Completion of Identity Management Directions Project: Phase One
12 May 2008
The management of electronic identities at the University of Sydney is currently being improved. Phase 1 of ICT's Identity Management Directions project is now complete.
Since September last year, the Identity Management Directions (IDM) Project, under Project Manager Byron Williams, has been improving the process of creating and managing UniKeys for new staff and students. During Phase 1 of the IDM project an entirely new identity and access management system was built for the University, laying the groundwork for better management of electronic identities (UniKeys) and the entitlements associated with them. The new system also provides an audit trail across UniKeys, to better understand how errors come about and to detect instances where individuals have tried to provide system access to non-entitled UniKeys.
Currently, ICT's Strategy and Architecture area is working on defining the future directions for identity management. This includes work on understanding the 'identity lifecycle': the ways that people can be affiliated with the University and the entitlements associated with each mode of affiliation.
This work feeds into remodelling the way access to resources is managed on the role-based access control model. In essence, this entails building a set of policies that associate roles such as 'Undergraduate Student', with a corresponding set of entitlements. These policies are then applied to each individual in the university when they try to access electronic resources.
This is not only beneficial in protecting resources, but provides a much more streamlined approach to granting and revoking entitlements to these resources, with much of it being done automatically based on their roles and affiliations within the university.

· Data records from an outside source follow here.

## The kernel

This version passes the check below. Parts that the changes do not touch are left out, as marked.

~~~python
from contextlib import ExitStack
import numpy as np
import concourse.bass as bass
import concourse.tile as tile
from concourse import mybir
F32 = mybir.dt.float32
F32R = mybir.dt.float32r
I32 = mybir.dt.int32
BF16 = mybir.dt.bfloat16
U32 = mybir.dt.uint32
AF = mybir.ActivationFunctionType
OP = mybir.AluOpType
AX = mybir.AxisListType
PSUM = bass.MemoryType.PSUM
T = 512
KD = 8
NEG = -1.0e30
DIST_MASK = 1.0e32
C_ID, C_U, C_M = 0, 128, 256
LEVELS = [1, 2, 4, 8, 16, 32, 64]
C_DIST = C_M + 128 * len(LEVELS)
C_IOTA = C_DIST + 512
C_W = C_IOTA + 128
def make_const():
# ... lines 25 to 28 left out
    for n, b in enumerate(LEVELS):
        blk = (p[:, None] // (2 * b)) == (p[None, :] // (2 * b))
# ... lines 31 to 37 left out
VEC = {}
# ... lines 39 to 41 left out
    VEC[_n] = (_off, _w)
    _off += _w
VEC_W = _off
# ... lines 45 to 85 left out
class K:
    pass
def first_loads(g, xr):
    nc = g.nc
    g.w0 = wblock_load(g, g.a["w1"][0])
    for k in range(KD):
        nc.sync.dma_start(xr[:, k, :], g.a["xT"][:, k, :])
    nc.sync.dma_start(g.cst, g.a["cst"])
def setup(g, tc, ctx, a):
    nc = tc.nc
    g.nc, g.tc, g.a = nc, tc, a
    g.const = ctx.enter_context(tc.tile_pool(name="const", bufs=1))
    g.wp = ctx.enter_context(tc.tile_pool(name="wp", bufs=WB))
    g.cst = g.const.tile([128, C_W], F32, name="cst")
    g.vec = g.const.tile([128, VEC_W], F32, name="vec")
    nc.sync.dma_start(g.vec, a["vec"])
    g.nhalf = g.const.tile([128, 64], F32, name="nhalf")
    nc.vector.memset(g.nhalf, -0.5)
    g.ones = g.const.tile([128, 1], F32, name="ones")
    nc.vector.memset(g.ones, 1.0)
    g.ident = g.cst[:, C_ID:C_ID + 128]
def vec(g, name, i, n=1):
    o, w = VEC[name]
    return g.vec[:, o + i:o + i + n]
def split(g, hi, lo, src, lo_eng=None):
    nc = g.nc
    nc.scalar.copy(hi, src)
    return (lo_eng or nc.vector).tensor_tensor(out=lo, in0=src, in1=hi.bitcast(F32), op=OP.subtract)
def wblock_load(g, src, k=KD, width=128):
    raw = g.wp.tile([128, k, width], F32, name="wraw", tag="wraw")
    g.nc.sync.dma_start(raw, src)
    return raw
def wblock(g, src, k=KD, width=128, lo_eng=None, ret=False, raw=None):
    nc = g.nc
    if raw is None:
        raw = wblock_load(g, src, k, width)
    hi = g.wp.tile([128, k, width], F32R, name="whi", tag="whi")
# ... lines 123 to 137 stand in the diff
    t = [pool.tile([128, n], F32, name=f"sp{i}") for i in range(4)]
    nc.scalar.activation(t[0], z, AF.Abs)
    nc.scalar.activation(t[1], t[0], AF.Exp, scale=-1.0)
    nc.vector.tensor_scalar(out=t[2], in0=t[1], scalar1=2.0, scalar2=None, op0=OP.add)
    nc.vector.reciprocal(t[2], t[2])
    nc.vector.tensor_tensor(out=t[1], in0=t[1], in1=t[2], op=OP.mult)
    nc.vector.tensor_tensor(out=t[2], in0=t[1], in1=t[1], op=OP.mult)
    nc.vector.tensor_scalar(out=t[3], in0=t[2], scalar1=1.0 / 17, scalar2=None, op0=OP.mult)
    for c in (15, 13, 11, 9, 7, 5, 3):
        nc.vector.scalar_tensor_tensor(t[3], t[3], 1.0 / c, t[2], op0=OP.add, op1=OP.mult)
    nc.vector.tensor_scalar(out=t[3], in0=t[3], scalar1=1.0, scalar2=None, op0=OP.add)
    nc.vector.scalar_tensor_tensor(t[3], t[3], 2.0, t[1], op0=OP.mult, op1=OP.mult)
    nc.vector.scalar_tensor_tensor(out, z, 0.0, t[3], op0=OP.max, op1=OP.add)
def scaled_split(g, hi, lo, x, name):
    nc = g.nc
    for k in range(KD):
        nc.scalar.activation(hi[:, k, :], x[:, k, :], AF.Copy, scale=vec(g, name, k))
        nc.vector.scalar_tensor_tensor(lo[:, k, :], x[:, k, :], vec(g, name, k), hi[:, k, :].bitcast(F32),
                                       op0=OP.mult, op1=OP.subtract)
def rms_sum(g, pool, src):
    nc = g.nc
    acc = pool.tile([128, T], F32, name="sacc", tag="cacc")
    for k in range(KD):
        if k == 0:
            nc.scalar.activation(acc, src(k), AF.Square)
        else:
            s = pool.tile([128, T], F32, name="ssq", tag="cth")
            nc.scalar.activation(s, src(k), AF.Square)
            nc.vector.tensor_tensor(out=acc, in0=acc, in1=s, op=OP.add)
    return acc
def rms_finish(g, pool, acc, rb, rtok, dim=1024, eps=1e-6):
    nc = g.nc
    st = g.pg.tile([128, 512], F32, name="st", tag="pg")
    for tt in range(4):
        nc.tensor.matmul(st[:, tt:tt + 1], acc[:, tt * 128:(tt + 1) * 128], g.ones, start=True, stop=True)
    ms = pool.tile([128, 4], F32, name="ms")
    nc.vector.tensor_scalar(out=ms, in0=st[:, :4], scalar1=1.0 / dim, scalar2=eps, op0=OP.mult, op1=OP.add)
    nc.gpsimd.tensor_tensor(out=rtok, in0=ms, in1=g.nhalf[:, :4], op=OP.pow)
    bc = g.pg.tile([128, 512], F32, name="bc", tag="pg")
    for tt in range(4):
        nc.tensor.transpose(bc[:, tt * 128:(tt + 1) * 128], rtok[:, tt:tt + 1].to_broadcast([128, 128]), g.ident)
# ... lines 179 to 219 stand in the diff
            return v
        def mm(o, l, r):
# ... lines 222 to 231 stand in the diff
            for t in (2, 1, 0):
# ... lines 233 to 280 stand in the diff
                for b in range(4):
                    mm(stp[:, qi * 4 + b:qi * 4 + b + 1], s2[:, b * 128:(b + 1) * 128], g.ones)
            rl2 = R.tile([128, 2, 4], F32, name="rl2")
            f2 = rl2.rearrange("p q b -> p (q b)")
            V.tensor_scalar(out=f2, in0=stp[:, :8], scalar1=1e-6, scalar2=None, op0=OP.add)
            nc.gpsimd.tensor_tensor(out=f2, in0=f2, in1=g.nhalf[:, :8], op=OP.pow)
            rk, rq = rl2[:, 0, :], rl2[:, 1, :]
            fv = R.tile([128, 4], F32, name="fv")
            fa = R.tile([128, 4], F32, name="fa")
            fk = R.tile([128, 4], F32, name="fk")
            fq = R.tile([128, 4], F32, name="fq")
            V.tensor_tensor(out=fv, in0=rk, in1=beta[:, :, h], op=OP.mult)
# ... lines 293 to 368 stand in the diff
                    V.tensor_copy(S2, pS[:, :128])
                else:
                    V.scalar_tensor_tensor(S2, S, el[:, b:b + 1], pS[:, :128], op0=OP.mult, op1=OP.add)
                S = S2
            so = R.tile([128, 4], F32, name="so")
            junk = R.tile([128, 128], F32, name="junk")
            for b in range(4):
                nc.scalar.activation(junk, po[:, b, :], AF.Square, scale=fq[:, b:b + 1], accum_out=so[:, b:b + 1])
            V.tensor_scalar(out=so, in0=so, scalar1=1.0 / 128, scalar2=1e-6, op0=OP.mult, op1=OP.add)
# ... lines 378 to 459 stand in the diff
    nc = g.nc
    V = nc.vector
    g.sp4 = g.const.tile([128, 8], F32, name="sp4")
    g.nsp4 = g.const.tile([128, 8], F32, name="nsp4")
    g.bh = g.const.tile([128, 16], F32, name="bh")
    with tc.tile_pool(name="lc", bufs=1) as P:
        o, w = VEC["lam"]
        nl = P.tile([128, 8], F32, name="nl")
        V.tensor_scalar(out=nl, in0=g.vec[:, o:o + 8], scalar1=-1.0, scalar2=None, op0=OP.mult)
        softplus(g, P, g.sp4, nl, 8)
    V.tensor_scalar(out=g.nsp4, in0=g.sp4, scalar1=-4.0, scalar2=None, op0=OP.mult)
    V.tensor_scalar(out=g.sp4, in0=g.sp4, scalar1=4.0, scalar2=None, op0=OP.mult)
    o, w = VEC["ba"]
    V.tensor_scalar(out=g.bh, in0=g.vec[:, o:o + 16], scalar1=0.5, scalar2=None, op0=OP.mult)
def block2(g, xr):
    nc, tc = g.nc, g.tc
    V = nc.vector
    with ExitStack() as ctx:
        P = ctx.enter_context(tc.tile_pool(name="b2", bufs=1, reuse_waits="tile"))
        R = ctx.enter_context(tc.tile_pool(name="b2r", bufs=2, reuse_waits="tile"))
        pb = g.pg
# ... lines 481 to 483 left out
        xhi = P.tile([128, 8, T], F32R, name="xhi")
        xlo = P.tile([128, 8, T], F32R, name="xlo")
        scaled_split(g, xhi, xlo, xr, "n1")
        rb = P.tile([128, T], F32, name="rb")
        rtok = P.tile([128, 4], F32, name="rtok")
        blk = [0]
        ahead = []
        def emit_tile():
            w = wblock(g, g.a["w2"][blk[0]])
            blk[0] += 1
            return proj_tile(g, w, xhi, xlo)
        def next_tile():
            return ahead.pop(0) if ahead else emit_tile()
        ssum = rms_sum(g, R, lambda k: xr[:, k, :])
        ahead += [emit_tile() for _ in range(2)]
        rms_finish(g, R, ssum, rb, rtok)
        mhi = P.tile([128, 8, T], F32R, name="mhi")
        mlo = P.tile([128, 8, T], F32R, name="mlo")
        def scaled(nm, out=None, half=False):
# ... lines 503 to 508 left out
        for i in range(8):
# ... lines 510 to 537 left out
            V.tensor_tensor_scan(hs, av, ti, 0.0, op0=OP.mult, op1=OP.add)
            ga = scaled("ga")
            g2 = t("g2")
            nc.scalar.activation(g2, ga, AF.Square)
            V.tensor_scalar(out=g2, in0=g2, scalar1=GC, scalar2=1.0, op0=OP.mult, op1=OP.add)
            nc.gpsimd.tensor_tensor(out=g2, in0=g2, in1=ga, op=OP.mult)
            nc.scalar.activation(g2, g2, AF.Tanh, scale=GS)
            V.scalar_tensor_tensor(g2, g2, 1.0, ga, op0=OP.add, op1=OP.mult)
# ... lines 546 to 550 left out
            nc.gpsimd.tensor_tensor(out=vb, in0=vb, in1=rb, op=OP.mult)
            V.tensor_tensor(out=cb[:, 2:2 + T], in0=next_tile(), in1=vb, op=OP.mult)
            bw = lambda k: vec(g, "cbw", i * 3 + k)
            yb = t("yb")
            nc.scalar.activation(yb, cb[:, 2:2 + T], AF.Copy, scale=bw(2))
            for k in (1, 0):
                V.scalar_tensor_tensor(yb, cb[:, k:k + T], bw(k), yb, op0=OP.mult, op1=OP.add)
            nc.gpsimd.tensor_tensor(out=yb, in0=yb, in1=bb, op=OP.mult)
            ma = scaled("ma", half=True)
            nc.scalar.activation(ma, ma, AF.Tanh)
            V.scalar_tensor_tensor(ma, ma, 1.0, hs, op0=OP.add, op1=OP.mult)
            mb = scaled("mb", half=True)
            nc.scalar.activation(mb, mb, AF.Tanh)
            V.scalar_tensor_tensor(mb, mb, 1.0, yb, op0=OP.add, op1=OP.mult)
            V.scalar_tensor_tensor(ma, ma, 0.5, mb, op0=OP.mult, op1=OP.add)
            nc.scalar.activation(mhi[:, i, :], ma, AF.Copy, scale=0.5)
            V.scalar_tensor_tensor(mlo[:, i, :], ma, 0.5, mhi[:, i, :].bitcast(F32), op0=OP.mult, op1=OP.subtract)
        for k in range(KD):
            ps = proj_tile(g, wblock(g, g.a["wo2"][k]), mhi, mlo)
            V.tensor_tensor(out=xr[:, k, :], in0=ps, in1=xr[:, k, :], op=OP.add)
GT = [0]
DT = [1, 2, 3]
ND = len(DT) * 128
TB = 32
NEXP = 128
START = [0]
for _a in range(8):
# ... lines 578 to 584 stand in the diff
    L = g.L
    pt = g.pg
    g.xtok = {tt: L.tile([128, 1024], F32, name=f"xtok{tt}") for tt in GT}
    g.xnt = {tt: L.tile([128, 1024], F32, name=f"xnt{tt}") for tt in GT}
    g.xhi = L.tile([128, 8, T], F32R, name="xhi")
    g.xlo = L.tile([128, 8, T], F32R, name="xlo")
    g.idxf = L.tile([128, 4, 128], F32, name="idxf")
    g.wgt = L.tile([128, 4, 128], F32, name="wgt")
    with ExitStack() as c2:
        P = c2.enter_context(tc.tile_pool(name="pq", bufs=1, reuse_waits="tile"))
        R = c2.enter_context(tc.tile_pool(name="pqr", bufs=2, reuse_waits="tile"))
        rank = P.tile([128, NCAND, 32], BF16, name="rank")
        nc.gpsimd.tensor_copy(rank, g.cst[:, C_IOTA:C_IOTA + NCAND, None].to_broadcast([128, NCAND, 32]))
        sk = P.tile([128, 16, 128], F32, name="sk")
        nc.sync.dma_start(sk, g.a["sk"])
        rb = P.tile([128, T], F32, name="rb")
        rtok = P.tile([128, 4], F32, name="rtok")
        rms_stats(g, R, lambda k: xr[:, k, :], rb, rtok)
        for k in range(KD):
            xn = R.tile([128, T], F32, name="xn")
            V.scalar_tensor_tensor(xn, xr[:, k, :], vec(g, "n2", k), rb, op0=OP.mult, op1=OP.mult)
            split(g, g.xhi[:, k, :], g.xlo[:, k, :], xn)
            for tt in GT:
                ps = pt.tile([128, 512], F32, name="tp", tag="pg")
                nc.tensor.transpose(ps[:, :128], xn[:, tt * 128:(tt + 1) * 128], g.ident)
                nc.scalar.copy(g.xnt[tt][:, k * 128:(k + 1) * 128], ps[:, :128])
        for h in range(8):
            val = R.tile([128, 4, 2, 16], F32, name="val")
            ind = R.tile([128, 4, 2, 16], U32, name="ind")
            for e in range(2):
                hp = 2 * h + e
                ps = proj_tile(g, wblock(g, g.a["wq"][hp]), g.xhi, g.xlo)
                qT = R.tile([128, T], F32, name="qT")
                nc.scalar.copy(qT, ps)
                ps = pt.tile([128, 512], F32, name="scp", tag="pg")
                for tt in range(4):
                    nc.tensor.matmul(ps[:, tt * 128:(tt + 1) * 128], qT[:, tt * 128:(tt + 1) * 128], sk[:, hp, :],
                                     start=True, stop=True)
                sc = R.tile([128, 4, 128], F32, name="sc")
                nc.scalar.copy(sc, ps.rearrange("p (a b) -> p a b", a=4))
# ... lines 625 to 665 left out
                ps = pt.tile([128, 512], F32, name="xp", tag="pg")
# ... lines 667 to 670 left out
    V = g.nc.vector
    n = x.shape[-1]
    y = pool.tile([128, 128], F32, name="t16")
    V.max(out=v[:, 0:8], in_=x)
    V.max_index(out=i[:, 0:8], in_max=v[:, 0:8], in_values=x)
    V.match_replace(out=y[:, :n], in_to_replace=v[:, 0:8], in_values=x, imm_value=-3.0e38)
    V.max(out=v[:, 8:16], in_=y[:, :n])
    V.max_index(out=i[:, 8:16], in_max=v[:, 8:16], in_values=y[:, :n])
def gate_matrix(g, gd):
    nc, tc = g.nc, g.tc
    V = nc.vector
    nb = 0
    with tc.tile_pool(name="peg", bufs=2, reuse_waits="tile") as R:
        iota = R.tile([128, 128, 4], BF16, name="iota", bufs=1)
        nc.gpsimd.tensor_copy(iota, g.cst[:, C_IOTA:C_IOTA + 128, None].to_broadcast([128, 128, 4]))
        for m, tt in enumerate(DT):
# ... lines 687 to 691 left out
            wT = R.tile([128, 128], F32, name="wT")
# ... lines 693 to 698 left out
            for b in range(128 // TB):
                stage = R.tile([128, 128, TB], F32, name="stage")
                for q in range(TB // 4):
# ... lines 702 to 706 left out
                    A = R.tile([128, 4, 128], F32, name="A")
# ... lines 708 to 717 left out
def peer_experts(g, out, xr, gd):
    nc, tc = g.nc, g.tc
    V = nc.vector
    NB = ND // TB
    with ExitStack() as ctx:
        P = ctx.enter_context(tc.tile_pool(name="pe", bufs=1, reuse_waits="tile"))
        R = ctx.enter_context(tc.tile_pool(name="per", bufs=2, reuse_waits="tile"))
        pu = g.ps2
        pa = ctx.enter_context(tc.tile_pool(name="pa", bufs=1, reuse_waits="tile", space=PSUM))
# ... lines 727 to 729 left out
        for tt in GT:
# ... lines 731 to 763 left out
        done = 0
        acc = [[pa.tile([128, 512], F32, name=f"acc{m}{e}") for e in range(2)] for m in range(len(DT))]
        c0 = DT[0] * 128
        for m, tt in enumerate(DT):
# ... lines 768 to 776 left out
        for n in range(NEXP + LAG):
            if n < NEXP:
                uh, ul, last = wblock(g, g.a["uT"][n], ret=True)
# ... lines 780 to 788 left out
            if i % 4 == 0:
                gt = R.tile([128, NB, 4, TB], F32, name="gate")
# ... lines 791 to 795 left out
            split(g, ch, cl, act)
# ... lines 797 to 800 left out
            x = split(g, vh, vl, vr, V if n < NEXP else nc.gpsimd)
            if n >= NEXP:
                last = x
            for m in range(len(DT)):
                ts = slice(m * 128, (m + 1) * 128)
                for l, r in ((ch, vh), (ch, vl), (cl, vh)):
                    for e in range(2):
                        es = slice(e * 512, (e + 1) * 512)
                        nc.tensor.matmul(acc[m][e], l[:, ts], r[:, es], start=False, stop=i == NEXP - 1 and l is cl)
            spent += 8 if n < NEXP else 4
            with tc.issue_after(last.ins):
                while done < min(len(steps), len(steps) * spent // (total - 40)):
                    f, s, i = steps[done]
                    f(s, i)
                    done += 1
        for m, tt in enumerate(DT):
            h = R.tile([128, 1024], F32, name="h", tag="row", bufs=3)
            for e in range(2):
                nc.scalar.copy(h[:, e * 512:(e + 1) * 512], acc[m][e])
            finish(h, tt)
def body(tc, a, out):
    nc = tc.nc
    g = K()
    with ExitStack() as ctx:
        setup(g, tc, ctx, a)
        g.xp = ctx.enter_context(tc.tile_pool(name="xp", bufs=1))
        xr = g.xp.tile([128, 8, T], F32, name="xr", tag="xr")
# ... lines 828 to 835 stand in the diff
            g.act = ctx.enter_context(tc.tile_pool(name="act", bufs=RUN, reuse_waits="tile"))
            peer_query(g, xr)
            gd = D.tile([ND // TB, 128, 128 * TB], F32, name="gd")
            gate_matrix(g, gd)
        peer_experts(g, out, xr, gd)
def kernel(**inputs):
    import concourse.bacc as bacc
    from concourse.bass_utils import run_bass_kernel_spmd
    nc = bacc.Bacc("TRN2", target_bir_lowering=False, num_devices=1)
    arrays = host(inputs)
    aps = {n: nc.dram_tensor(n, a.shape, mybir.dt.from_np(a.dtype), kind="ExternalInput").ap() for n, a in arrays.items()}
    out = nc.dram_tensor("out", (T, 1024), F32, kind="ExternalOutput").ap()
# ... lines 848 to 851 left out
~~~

"I think that the most significant aspect of the project is that it brings an awful lot of rigor to the university environment that wasn't there beforehand," says Chris Albone, Technical Lead of the project.
"The aim of the system is one-person one-identity on the one hand, and on the other hand, ensuring that person can access the resources they are entitled to - and only those resources - in a timely fashion."
As a whole, the IDM project will increase security in terms of the uniform application of password policies, improve auditability due to the centralised storage of security policies, as well as improve timeliness when it comes to obtaining UniKeys for new staff and visiting scholars.